* YOUR OBJECTIVE
Work out how many lines in the data hold the string "TensorTensor". Reply with only that number.

Records from a collection
- - - - - - -
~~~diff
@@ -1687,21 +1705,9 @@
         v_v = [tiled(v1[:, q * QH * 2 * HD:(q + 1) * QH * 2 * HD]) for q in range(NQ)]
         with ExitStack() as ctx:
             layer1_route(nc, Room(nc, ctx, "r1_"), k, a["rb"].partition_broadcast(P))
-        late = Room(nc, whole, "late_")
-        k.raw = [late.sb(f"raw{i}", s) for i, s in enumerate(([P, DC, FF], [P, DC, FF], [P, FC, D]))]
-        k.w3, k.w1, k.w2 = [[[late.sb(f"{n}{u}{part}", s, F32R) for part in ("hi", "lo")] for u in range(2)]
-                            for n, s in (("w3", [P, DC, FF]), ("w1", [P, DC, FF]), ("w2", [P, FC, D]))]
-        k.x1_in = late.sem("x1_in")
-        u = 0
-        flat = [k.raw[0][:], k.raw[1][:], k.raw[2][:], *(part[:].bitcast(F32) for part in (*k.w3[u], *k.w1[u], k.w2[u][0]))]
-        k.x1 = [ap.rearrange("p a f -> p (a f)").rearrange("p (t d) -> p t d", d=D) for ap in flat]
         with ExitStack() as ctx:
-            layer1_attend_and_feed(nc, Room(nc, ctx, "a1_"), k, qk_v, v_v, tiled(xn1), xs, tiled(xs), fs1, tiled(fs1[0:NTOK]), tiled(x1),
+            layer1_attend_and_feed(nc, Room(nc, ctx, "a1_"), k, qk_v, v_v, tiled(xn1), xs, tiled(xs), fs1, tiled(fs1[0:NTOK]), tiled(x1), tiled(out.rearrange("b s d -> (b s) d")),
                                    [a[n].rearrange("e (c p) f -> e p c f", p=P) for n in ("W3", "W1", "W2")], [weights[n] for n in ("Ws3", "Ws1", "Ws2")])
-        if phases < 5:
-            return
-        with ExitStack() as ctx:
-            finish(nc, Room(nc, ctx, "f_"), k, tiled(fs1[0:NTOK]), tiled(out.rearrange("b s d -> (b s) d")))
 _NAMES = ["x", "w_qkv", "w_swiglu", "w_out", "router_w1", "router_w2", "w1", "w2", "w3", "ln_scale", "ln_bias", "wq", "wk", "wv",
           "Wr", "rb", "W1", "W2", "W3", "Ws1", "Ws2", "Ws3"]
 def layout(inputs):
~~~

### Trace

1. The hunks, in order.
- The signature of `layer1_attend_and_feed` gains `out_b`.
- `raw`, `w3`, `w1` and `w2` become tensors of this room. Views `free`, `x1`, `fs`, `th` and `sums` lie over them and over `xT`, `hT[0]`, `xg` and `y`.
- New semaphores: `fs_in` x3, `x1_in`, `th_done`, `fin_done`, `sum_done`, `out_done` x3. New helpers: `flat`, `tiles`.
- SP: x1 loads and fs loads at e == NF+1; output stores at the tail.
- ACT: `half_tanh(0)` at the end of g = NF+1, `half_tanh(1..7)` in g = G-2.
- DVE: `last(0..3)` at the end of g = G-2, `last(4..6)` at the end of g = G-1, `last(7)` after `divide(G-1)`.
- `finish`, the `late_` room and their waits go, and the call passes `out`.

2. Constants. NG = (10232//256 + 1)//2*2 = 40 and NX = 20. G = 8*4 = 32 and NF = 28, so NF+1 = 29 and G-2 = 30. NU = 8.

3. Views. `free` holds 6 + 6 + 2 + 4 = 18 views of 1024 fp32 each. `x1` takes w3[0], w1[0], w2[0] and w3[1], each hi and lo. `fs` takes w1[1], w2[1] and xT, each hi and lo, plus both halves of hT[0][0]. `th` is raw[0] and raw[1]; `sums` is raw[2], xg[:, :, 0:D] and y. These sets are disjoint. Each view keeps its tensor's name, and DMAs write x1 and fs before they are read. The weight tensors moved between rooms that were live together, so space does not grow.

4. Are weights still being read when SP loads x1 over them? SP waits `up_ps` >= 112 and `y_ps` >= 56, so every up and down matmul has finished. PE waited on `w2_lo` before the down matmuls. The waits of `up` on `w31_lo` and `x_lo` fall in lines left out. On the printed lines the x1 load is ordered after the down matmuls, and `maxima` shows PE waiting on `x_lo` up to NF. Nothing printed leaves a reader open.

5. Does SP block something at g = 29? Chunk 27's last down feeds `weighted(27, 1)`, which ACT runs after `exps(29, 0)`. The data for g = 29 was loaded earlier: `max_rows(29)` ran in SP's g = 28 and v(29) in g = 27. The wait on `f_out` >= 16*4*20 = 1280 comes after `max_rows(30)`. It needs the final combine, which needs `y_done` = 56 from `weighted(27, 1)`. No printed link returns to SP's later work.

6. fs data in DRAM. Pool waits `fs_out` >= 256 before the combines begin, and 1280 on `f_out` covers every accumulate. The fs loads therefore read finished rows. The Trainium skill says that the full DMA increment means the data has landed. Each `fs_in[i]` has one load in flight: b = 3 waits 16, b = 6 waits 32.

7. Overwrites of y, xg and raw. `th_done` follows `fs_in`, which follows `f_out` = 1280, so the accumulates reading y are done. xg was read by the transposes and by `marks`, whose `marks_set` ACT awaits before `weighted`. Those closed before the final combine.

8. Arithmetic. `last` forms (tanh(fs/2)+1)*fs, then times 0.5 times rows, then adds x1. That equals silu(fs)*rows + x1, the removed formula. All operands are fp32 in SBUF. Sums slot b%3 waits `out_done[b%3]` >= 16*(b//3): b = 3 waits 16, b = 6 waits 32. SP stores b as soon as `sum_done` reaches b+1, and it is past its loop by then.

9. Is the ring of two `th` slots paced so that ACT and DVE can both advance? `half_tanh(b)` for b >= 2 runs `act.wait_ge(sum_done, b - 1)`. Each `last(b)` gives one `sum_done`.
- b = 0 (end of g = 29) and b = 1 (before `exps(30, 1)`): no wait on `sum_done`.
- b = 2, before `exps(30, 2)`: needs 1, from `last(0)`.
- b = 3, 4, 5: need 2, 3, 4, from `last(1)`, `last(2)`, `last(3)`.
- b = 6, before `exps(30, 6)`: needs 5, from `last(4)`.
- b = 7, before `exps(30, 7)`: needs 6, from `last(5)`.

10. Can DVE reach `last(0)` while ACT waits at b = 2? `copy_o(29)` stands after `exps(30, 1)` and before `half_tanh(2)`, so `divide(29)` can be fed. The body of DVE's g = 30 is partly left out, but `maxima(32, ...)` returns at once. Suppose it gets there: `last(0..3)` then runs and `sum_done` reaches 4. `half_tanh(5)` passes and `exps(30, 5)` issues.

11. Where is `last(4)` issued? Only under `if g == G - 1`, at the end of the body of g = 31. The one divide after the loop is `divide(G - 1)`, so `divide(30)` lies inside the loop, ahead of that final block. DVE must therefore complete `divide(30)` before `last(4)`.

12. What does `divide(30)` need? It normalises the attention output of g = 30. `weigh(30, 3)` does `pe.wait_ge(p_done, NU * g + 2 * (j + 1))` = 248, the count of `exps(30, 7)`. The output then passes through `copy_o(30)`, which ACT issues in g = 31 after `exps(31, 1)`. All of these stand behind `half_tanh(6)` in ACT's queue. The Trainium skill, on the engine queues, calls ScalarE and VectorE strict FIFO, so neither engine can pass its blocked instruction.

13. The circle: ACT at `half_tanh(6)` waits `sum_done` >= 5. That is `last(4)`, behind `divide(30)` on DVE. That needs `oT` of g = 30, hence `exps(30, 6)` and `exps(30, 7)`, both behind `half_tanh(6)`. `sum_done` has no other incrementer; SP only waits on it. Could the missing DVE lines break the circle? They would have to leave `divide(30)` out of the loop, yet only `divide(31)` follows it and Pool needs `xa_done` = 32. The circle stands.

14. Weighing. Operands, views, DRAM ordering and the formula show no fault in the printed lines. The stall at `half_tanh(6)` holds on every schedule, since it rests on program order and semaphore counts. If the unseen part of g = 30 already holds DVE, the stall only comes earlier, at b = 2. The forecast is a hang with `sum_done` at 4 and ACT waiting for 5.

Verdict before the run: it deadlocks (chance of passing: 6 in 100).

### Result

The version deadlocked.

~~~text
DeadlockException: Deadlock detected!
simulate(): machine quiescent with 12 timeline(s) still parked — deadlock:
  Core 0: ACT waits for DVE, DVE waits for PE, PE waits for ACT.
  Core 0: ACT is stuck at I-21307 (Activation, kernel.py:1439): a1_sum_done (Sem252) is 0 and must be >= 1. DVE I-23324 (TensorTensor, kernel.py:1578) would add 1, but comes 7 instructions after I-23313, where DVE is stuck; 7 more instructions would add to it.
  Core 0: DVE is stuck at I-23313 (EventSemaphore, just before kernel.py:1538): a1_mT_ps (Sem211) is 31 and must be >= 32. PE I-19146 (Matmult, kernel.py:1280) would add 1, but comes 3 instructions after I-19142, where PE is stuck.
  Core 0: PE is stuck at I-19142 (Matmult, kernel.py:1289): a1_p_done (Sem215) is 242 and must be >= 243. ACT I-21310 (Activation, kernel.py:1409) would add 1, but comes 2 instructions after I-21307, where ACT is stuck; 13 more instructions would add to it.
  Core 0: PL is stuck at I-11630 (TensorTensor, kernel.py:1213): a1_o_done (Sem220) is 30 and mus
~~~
- - - - - - -
* TASK SOLUTION
2